Bird Island (Sergio da Costa, Maya Kosa)

It is perhaps owing to the same anxiety that I found watching Bird Island a supremely relaxing experience. Shot charmingly in 16mm in academy ratio, the film is a loosely fictionalized documentary set in a bird shelter, somewhere near the Geneva airport I’m told. Antonin is a young man who has been posted at the shelter as part of his rehabilitation programme following a long period of ailments and surgeries. At the facility, he assists Paul, who is responsible for breeding mice to feed the birds at the shelter, which arrive there presumably after being dazed or disoriented at the airport. Also present at the site are veterinarian Emilie, first-aid giver Sandra and keeper Iwan. We follow the work of the shelter’s staff in measured, long shots sewn together by Antonin’s voiceover: Emilie operating on injured birds of prey, Sandra reintroducing the operated birds into a life in the wild, Paul teaching Antonin the nitty-gritty of breeding mice and killing them. Antonin is reticent and timid at first, and his integration into the small community of the shelter parallels the reintegration of the injured birds into the wild. “Some birds prefer security to freedom”, observes Antonin about one feathered friend that decides to stay back at the shelter—a comment equally true of the humans here.

Bird Island considers with equanimity the violence inherent in human and natural processes. The mice are bred to be killed, but their meat saves the lives of the injured birds. The dazed birds, themselves, are collateral damage of technology and progress, which are also what enable the shelter. Birds are trained to hunt mice before being set free, but some of the escaped rats attack the birds fatally. This adiabatic exchange within nature, the cycle of hurting and healing, is signalled by the closing images of the film’s two halves. In the first, a heat map left behind a dead mouse on a tissue paper slowly vanishes. In the second—the last image of the film—we see the dazed owl, now cured, in similar infrared imagery, flying away. These serious themes, however, never come in the way of the film’s essentially calming quality. Bird Island is, at heart, about a helpful, soft-spoken, decent community that accepts its members as they are. The members like each other’s presence and are indulgent towards each other’s failings. They don’t discuss past or future, or anything outside of work. “Paul is like a chosen one”, notes Antonin, “he poses no questions about his work.” This utopian quality of accepting birds and people as they come, and letting them go if they want to, is in stark contrast to real communities, which are predicated on shared history and shared future.
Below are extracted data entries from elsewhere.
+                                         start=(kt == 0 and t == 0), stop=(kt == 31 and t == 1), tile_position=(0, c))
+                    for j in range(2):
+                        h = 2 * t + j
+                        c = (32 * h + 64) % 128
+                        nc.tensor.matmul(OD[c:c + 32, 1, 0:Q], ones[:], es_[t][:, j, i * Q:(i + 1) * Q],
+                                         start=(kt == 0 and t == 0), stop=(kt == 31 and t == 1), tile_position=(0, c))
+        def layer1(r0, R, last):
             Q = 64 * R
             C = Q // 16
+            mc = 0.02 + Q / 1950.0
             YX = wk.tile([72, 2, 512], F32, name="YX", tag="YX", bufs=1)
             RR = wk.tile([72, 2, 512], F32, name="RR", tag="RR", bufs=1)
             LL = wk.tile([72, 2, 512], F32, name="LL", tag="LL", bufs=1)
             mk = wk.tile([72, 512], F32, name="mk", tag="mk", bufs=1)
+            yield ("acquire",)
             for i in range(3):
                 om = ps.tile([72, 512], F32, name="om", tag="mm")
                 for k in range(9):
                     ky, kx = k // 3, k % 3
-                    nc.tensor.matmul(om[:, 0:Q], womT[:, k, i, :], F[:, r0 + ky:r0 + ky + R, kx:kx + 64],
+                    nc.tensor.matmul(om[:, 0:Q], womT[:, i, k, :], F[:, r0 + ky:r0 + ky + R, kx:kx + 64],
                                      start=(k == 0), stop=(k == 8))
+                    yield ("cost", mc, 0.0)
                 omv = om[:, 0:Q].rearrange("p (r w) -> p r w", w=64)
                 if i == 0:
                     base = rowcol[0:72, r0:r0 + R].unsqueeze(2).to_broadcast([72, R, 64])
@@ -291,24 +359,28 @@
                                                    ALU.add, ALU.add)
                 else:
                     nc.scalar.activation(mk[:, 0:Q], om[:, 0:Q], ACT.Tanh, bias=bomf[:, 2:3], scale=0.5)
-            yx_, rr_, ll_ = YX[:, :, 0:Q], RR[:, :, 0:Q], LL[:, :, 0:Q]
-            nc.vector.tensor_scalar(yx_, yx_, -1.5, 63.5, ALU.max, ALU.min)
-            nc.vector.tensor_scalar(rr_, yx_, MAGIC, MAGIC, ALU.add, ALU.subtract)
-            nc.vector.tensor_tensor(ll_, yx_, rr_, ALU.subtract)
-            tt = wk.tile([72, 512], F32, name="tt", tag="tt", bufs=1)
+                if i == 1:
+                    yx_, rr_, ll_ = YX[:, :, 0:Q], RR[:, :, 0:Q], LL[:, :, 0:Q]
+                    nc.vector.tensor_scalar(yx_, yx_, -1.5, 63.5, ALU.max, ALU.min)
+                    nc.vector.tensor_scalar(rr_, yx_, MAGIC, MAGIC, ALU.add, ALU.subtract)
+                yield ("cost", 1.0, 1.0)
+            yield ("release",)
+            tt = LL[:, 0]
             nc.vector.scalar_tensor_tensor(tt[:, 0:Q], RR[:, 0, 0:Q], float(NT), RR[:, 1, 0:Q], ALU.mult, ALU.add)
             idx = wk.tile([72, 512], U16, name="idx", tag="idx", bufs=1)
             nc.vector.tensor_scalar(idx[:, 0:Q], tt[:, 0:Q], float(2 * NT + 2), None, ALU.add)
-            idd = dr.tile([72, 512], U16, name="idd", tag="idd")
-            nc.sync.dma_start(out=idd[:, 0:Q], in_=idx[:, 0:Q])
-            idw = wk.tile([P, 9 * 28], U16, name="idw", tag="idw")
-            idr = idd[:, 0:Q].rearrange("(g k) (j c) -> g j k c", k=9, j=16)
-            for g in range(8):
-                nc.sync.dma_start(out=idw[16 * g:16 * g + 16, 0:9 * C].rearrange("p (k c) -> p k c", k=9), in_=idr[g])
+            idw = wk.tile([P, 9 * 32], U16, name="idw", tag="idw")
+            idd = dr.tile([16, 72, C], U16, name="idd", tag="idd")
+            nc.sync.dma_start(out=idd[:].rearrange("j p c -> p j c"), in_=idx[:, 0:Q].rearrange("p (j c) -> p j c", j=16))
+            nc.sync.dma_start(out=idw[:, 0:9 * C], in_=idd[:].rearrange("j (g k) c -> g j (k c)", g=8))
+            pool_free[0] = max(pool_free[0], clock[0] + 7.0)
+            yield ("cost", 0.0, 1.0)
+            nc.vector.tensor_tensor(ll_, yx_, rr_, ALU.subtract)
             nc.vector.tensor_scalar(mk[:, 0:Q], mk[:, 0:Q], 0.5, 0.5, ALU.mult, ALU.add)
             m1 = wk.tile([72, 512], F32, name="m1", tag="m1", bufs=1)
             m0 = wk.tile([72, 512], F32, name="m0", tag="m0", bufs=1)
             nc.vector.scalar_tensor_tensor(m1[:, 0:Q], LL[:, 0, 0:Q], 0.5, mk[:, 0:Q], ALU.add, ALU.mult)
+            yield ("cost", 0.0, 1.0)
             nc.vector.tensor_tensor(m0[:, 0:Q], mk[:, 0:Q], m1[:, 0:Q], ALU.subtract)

Everything about Bird Island is clean and simple: the soft-lit compositions, the spare dialogue, the sporadic flute melody that forms the only soundtrack, the narrative sparsity and the acting, which here is just being. And this Rohmerian clarity and simplicity calms your nerves about the state of the world—which is what the subject of the film is.

Claire's Camera

Minor project by auteurs can sometimes serve as keys to their entire body of work. Think of Fellini’s A Director’s Notebook, Godard’s Scenario for Passion or Hal Hartley’s Surviving Desire. Until Claire’s Camera, I could appreciate the wispy pleasures of Hong Sang-soo’s films, the super-light production values, their handcrafted toy-like structure and their endearing improvisational texture, but I couldn’t understand what Hong was getting at as an artist. Running for about 68 minutes—a wonderful runtime for films to have—Claire’s Camera is one more of Hong’s parallel universes, another permutation of his typical character descriptions, dramatic situations and scene compositions. But I think it offers something more and comes close to a statement of intent by this notoriously self-effacing filmmaker: making films is a way to deal with loneliness, to experience catharsis by way of representation.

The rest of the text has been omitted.